Its song is described as a rapid series of upward yelps

== Ecology and behaviour ==
Negros scops owls prey at night on insects. They live alone or in monogamous pairs. They breed throughout the year, laying clutches of 1 or 2 eggs. They nest in tree hollows in forests of the Philippine lowlands.

== Habitat and conservation status ==
Its natural habitats are tropical moist lowland and montane primary and secondary forest up to 1,000 meters above sea level. While they can tolerate secondary forest, they have the highest population densities and health in primary (old-growth) forest.

As of 2025, this species is assessed as Near-threatened species by the International Union for Conservation of Nature.
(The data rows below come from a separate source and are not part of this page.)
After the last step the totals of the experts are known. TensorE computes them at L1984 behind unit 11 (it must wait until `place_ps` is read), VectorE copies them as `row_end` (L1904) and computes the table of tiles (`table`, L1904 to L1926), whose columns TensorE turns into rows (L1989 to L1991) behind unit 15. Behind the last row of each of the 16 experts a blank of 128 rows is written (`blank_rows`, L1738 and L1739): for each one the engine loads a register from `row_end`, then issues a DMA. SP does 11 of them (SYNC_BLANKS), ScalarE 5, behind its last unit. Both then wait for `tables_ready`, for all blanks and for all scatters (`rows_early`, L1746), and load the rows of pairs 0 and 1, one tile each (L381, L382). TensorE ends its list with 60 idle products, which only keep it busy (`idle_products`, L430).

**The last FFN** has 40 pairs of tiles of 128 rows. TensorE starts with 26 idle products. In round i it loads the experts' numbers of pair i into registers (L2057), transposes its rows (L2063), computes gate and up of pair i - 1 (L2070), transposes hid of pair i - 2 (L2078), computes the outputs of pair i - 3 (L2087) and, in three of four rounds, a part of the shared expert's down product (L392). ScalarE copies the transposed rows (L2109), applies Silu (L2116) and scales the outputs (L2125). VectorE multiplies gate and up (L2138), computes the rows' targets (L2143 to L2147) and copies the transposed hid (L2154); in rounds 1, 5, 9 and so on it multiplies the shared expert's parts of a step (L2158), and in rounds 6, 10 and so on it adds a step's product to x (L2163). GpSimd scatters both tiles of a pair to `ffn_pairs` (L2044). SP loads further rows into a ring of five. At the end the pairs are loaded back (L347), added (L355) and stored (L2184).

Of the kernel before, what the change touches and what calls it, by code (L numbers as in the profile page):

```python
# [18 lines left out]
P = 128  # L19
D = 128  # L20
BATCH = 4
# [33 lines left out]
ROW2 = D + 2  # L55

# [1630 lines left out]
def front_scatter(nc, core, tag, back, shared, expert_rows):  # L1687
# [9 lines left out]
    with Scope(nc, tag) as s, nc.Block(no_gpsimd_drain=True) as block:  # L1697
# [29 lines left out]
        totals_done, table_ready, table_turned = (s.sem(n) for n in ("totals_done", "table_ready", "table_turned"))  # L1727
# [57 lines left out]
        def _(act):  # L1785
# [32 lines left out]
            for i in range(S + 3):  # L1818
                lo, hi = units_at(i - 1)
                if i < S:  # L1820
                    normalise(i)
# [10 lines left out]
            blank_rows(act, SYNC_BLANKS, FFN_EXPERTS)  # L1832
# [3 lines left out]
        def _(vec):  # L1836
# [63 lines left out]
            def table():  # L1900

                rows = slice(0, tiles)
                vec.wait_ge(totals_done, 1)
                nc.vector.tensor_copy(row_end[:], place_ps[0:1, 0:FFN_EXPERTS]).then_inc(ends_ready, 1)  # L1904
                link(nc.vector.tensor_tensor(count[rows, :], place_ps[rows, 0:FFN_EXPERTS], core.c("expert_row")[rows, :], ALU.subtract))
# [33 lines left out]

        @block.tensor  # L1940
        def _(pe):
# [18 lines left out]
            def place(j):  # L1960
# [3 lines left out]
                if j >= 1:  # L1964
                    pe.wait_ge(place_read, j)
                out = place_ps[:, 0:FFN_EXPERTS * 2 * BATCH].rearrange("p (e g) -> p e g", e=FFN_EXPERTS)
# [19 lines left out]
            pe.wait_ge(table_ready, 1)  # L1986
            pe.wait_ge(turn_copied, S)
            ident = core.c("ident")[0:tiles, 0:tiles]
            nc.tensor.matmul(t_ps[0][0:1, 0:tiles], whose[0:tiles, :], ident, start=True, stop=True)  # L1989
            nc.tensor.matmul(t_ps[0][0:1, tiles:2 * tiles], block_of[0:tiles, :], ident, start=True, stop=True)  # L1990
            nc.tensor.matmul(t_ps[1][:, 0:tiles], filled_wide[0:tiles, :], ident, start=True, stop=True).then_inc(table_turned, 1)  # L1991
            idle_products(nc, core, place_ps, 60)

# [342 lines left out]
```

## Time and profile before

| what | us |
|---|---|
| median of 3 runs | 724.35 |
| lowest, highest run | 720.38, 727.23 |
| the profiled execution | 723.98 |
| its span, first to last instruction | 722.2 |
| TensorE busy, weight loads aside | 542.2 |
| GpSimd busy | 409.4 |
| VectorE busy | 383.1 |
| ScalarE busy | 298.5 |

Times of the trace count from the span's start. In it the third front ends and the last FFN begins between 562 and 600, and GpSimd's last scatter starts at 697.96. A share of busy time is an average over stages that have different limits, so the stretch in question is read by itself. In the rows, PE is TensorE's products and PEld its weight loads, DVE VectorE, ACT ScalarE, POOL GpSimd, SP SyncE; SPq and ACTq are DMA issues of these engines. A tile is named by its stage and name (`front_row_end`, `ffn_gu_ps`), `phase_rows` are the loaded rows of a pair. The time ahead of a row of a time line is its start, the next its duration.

The population is believed to be declining, with populations estimated at between 2,500 and 9,999 mature individuals. Prior to 2025, this species was listed Vulnerable species. Its main threat is habitat destruction through both legal and Illegal logging, conversion into farmlands through slash-and-burn, charcoal burning, and mining. Habitat loss on both Negros and Panay has been extensive. By 2007, Negros and Panay had a 3% and 6% remaining forest cover with a huge chunk of this being in higher elevation forests where this bird does not thrive. Despite the already paltry numbers, these figures are still continuing to decline due to the above-mentioned threats.

There are currently no species-specific conservation plans. It occurs in a few protected areas in Northern Negros Natural Park, Mount Kanlaon National Park and Northwest Panay Peninsula Natural Park. However, as with most areas in the Philippines, protection from hunting and illegal logging is lax.

Two-thirds of all EBird records of this species by birdwatchers in the Liptong Woodland, a private reforestation project owned by Rene Vendiola in Valencia, Negros Oriental. This area is just 2 hectares but supports multiple pairs of owls.